The Supine Press
by John Everett
What is heavy? Is it something definite and invariable, a definite quality? No! As you are aware, heavy is only a comparative term describing one thing in relation to another, and, of course, your own reaction to the object being considered. What is heavy to one person is not heavy to another, and so on. You can easily grasp this simple fact without delving into Einstein’s Relativity. For instance, if you are dealing in a certain commodity averaging around five pounds in weight and you eventually come across a similar article weighing, say, eight pounds, you call that heavy – it is heavy compared with what you are accustomed to. If you are curling sixty pounds, you think of eighty pounds as heavy, yet by intensive training you are able to put up your curling poundage to one hundred pounds or more, at which point you would no longer think of eighty pounds as heavy. If you realize what I am driving at you will see that it is largely your mental attitude which determines your relative strength, as the muscle themselves have an almost unlimited capacity for strength improvement.

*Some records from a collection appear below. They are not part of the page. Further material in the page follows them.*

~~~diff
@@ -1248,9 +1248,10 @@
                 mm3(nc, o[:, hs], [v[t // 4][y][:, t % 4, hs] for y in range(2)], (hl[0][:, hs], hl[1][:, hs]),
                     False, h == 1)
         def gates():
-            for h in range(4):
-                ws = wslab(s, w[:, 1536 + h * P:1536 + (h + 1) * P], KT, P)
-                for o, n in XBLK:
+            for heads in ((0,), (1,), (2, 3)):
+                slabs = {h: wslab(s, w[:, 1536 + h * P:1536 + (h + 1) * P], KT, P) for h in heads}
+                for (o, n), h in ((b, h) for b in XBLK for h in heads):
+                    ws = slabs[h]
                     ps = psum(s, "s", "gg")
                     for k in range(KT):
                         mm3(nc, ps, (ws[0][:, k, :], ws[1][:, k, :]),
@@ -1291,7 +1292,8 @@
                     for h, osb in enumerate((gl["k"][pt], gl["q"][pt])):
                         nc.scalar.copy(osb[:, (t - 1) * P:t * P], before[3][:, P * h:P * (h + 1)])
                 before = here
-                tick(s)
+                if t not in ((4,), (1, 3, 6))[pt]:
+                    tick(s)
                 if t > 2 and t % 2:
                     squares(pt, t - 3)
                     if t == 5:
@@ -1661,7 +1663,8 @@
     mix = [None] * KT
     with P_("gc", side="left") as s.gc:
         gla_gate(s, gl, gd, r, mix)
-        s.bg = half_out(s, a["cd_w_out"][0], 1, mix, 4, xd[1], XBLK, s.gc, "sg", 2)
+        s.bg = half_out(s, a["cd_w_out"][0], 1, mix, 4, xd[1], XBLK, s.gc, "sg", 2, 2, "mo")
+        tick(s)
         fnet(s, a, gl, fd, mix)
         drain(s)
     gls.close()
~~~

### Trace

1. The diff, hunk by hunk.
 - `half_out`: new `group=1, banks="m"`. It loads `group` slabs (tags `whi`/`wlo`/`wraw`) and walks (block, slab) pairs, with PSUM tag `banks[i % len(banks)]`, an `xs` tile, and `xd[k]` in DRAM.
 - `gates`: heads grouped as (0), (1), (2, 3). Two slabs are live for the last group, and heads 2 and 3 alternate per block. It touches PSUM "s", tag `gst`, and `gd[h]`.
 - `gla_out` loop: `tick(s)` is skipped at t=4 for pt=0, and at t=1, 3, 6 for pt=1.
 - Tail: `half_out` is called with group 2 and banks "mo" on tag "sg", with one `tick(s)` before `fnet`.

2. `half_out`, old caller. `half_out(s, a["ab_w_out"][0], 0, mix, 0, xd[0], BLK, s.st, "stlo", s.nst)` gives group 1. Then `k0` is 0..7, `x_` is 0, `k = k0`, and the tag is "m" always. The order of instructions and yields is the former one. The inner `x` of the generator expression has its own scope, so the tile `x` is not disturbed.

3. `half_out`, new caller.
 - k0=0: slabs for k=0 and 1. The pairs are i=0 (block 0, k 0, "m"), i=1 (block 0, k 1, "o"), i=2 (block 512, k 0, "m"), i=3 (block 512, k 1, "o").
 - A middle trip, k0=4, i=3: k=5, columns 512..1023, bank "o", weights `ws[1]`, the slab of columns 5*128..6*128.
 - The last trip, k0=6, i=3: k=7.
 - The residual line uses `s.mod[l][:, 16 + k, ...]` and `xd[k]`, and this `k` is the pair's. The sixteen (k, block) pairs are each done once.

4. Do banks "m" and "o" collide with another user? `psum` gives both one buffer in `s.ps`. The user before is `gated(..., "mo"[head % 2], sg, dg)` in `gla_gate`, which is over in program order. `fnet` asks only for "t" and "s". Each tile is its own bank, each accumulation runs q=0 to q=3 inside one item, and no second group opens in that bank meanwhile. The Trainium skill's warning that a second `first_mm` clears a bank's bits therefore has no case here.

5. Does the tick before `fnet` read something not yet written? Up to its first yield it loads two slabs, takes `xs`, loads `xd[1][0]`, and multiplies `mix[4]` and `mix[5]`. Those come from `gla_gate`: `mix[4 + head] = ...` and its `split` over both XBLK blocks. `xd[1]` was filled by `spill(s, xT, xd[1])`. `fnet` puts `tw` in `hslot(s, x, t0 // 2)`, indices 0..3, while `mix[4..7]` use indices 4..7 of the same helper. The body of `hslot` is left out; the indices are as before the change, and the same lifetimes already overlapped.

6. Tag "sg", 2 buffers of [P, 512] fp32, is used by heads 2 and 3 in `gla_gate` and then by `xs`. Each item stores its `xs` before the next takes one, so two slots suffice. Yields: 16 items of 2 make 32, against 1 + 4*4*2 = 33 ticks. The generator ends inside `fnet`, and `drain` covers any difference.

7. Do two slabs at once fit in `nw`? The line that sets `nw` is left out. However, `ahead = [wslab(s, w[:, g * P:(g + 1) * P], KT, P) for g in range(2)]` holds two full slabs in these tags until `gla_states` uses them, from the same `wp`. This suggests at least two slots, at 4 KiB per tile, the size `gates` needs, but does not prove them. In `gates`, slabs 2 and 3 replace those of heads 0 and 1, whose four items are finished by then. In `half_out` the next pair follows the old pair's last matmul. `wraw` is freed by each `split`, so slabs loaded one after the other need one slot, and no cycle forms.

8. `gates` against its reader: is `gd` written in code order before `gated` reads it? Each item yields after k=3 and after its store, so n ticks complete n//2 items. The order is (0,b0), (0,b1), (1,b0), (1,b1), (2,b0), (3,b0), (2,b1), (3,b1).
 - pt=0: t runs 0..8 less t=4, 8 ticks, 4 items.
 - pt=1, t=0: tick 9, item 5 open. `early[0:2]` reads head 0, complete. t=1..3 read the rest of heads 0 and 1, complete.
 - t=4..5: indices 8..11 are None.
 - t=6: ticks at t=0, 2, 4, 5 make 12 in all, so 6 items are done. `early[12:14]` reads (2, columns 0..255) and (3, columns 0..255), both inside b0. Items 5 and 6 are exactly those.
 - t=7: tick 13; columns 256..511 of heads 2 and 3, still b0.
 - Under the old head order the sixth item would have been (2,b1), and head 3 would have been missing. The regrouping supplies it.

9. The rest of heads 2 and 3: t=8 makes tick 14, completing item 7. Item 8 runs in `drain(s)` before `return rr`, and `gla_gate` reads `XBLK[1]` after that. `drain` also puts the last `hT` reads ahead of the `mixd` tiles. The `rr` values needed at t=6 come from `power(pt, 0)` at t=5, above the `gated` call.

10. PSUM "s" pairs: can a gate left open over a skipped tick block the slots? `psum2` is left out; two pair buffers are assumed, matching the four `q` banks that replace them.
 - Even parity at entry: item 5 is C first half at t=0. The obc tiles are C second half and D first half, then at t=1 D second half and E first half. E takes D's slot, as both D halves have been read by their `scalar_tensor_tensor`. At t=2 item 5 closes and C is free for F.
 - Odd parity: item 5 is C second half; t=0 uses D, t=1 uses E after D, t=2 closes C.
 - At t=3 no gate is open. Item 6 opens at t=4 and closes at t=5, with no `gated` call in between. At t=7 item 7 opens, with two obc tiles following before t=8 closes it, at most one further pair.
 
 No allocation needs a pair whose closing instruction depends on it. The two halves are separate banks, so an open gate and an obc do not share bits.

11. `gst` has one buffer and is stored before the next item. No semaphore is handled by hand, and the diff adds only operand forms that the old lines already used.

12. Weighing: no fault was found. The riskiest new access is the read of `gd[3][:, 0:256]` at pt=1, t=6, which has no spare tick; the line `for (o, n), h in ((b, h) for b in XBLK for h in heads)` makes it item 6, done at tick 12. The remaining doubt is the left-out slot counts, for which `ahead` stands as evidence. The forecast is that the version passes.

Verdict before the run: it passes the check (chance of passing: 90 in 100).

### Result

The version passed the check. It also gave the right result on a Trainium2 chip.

Having squared up this point let us now get down to the actual means of increasing size and power. Let us consider the best upper body exercise for putting power into the arms, chest and shoulders – The Supine Press. It is without a doubt the foremost heavy power movement of all, excepting the Deep Knee Bend, and taken together they constitute a body building course by themselves. It is in the supine or back-lying position that you can handle the topmost poundage with the arms, and it is also an impressive lift to the innocent bystander when you complete, say, 200 to 300 pounds with your arms (after they have felt the weight by trying to raise it from the floor).
Record poundages of up to 400 pounds have been made on this lift which was a favorite of the old-timers who, indeed, only used movements for power and never dreamt of wasting time on light sectional training. Even those who cannot standing press much more than 100 pounds will be able to push up 150 to 200 in no time at all, and with regular training on the lift you will get up a good deal more.
The Arch Back Press is the strongest pressing position (the more so if you have done plenty of parallel bar dipping) though, in recent contest and regulation competition ruling, this position is disallowed, only pressing being permitted with the back to the floor. For power and body building purposes, however, you must practice the arch back method as well, as in all exercises you should include training in the position that allows the very heaviest weights to be used. It would be foolish not to take advantage of every favorable leverage position and device systematically to apply full stress to the muscle ligaments and tendons. As in heavy training on the Standing Barbell Press, for example, you press the heaviest weight you can, concluding the final two or three reps by a pushaway or lean-back press. You also Jerk more than you can press and resist the weight down to accustom the muscles to higher poundage.
Before commencing your Supine Pressing you may find it advisable to perform a few floor dips or press ups to warm up. Now, load up the bar to your topmost standing press poundage (you may lower it somewhat if required, or, on the other hand you may be able to handle slightly higher) and get under the bar, on the floor, of course, and grasping it a little more than shoulder width apart, press it several times. Now keep on increasing the poundage in tens and pressing as many reps as you can for each set until you reach your “topmost” press or single limit lift. You will observe the quotation marks in the last sentence which are used because what you think is your topmost press is not that by a long way, unless you have already specialized in Supine Pressing in the manner described herein.
As you put up the weight to your so-called limit, widen the arms somewhat, though not too much at a time, and you will find that up goes the heavier weight each time, until finally you are pressing with the hands completely touching the inside collars of the bar. Don’t forget, only widen the arms as much as is absolutely necessary to press up each weight increase, remembering that each little bit wider makes a greater weight go up easier.
In case you get the idea that this is now your limit, let me advise you once more to the contrary because we have another very potent device up our sleeves which is, as previously mentioned, the arch back press. So commence arching the back as the weight gets still heavier, until you are right back on your neck, so to speak – the shoulders are firmly to the ground, of course – and press slightly away from you, that is, toward the feet.
Employing the two methods concurrently you will get up to a present limit press which is considerably higher than you could have achieved otherwise. A third means of increasing your poundage is to take in a good full breath before pressing and hold it until the lift is almost complete – exhale and release the breath at the hardest point of the bar’s ascent.
Another word of advice in using heavy poundages. You will probably experience some difficulty in getting the heavy weights into pressing position. I think that the best way is to roll the bar up on to the stomach, then, by arching upwards with the trunk, lift the bar up into the position so that it is supported by the arms only, with the elbows to the ground. Bring the abdomen into play again when lowering the bar.
By the way, I must again emphasize – do not go wider with the grip than is absolutely necessary to press the weight. Save the extra widening for those greater poundages. On your 3 sets of 10 keep the grip uniform throughout at a little over shoulder width apart. Train on the Supine Press in this manner for a period of three to four weeks putting up the poundage all the time. You’ll astound yourself.